One of the problems with Mormonism is that it doesn't just guide you through life. It wraps it's tentacles around your very definition of self. The church tells you how to live, who to be, where to donate your time and talents, it defines your morals for you, tells you what you want in a spouse, where you want to marry, what underwear to choose, how to live nearly every aspect of your life. Your ideal life is directed for you, instead of coming from someplace inside of you.

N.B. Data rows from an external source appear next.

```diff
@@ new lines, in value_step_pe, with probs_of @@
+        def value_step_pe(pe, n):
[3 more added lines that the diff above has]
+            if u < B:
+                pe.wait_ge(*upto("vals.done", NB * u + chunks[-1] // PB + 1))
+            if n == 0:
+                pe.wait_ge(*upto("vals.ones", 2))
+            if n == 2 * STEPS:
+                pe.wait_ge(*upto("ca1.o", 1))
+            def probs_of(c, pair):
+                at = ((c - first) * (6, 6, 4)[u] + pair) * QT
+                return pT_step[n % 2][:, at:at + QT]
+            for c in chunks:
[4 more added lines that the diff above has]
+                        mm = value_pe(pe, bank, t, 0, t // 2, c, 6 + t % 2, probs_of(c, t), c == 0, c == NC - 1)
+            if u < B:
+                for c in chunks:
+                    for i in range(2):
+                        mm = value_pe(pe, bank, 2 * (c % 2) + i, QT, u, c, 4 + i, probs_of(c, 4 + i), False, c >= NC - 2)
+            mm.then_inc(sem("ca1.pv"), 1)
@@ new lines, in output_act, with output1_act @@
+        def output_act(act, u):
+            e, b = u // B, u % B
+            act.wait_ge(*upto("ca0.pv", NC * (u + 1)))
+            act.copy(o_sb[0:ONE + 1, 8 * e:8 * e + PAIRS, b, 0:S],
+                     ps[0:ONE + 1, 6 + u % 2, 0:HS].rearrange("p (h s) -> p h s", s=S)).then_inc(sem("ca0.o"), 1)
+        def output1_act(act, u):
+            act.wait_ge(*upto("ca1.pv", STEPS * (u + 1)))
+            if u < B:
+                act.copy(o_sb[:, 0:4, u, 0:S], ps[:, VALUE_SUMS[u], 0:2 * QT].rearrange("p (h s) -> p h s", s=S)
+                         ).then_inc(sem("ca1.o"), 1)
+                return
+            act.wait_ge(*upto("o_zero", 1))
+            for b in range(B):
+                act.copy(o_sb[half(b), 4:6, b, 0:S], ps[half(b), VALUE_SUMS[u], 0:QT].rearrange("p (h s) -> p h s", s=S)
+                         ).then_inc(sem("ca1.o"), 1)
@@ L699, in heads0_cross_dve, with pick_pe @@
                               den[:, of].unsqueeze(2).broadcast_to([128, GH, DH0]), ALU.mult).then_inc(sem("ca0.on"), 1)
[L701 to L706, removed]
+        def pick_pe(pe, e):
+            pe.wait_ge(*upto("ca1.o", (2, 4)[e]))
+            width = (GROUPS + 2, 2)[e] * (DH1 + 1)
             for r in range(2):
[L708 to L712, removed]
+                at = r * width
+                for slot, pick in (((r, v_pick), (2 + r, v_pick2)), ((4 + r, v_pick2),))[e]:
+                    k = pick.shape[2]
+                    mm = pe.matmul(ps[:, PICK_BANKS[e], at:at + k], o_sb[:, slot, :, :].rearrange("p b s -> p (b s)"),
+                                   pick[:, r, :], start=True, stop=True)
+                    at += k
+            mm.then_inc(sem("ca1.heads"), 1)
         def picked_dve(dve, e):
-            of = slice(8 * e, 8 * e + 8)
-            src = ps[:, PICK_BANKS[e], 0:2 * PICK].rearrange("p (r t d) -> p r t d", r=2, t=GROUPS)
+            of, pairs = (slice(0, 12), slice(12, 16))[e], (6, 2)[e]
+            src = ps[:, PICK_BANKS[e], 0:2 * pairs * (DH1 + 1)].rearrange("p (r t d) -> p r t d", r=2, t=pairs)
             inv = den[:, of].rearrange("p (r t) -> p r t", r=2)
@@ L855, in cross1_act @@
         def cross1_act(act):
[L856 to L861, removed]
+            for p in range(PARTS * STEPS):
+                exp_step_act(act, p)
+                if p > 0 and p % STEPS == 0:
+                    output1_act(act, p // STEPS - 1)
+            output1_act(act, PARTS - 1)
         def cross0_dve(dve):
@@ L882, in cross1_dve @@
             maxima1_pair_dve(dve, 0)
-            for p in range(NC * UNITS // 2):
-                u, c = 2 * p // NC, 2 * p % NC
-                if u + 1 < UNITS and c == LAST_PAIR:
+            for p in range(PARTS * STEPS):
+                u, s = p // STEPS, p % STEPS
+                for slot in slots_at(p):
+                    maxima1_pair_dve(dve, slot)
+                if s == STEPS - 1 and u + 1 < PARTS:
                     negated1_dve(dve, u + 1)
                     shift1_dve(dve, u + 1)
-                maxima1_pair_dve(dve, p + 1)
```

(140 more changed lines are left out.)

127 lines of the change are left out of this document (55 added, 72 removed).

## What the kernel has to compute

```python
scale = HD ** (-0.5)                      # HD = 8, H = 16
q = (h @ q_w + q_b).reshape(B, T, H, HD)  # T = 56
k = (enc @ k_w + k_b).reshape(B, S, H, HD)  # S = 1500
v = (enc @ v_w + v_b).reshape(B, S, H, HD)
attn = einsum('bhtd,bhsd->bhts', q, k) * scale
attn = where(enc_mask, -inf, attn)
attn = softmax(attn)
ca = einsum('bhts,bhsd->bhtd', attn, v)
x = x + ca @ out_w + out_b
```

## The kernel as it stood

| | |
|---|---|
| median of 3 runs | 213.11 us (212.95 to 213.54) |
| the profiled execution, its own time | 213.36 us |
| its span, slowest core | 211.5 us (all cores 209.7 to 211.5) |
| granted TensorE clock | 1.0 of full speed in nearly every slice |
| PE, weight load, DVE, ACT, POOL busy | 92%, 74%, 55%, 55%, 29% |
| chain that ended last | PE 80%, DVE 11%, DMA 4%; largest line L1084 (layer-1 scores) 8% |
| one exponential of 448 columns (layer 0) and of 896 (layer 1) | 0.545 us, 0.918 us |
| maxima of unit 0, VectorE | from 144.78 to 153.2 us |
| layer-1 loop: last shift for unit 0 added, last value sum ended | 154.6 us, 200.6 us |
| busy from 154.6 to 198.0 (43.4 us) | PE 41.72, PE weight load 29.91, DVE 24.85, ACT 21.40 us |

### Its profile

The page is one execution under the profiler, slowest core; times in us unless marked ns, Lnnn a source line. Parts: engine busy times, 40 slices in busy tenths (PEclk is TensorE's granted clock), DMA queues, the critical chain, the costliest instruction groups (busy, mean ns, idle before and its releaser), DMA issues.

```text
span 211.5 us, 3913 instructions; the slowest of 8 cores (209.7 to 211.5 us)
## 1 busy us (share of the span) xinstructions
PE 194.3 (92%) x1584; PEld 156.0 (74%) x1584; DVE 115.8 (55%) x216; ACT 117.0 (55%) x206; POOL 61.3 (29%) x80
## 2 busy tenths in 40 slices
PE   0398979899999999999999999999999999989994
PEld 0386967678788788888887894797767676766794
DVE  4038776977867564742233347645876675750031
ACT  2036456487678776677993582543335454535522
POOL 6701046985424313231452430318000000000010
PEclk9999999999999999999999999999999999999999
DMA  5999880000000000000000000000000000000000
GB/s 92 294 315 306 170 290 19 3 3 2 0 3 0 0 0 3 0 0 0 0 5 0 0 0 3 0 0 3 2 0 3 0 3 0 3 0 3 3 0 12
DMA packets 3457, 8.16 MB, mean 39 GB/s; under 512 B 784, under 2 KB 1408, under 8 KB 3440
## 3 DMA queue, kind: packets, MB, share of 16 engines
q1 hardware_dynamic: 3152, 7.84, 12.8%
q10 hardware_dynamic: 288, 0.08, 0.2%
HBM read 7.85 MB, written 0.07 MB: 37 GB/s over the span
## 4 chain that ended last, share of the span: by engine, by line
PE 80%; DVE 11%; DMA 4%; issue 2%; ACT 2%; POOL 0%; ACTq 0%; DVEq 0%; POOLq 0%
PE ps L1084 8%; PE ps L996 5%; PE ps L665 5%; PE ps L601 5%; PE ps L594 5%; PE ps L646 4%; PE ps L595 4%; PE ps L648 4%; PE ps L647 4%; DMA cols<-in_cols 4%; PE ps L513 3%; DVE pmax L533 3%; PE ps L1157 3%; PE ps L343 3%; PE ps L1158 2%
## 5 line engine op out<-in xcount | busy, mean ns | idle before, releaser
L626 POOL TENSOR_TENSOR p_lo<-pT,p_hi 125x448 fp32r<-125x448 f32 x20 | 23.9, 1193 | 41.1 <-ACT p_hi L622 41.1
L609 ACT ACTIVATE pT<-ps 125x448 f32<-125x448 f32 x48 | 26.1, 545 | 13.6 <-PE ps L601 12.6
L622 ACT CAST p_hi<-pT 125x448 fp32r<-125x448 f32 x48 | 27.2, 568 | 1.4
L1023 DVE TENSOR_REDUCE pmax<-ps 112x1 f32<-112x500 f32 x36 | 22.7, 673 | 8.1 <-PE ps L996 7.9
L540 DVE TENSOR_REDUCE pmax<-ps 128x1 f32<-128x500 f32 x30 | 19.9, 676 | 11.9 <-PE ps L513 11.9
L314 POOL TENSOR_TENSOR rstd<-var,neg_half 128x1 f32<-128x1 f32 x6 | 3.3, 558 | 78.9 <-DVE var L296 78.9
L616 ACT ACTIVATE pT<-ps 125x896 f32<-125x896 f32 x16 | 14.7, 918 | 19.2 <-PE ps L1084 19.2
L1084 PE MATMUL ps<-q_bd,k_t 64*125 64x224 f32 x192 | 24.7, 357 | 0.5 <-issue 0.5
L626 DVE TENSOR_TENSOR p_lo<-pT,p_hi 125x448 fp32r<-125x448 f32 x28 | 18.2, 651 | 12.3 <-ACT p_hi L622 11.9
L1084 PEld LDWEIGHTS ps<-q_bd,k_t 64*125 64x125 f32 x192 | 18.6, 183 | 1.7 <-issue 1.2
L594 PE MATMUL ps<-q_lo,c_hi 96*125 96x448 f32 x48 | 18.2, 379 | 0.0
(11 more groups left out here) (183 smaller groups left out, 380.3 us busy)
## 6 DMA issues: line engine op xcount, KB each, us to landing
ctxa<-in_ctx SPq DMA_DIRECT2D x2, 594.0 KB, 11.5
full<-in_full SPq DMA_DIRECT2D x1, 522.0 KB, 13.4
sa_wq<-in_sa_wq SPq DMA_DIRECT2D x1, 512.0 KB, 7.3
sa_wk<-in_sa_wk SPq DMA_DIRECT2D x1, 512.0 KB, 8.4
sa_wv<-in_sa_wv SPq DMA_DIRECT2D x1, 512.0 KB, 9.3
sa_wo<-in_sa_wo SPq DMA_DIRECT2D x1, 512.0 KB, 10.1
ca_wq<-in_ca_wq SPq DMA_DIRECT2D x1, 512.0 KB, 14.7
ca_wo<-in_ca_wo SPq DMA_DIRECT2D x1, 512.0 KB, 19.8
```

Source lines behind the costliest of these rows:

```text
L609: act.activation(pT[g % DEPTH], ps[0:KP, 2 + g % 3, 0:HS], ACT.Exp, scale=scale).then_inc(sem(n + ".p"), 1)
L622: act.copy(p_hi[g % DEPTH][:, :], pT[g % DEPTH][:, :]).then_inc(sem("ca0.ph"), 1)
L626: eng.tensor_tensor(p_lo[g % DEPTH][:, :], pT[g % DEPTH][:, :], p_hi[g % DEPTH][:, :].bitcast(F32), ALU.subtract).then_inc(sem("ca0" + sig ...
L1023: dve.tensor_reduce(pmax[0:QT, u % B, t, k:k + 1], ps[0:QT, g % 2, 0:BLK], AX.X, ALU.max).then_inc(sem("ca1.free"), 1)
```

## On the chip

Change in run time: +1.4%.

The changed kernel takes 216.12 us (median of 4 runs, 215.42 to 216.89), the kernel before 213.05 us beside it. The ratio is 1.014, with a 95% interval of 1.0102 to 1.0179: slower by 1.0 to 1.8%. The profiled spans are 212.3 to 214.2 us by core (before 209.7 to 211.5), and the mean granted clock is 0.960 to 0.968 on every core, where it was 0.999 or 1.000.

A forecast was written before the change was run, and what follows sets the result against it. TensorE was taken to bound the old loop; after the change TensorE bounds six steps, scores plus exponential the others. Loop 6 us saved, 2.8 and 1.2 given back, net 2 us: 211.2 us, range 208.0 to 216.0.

I read in a book recently, a letter from a woman to her boyfriend, apologizing for her obsessive, manipulative behavior saying "I was taught growing up that I was nothing without a man - without a husband and children. The man I married would define my life." She went on to break up with her boyfriend, saying she wouldn't be good with him til she found out who she was. How true was this for so many who pass through Mormonism? You are defined by who you marry, especially if you are a woman. Your choices and accomplishments are applauded if they are for the glory of Mormonism but dismissed or derided if they are not - no matter how much those decisions reflect the real you. I "belong" to the church of Jesus Christ ... It becomes your identity. They OWN you.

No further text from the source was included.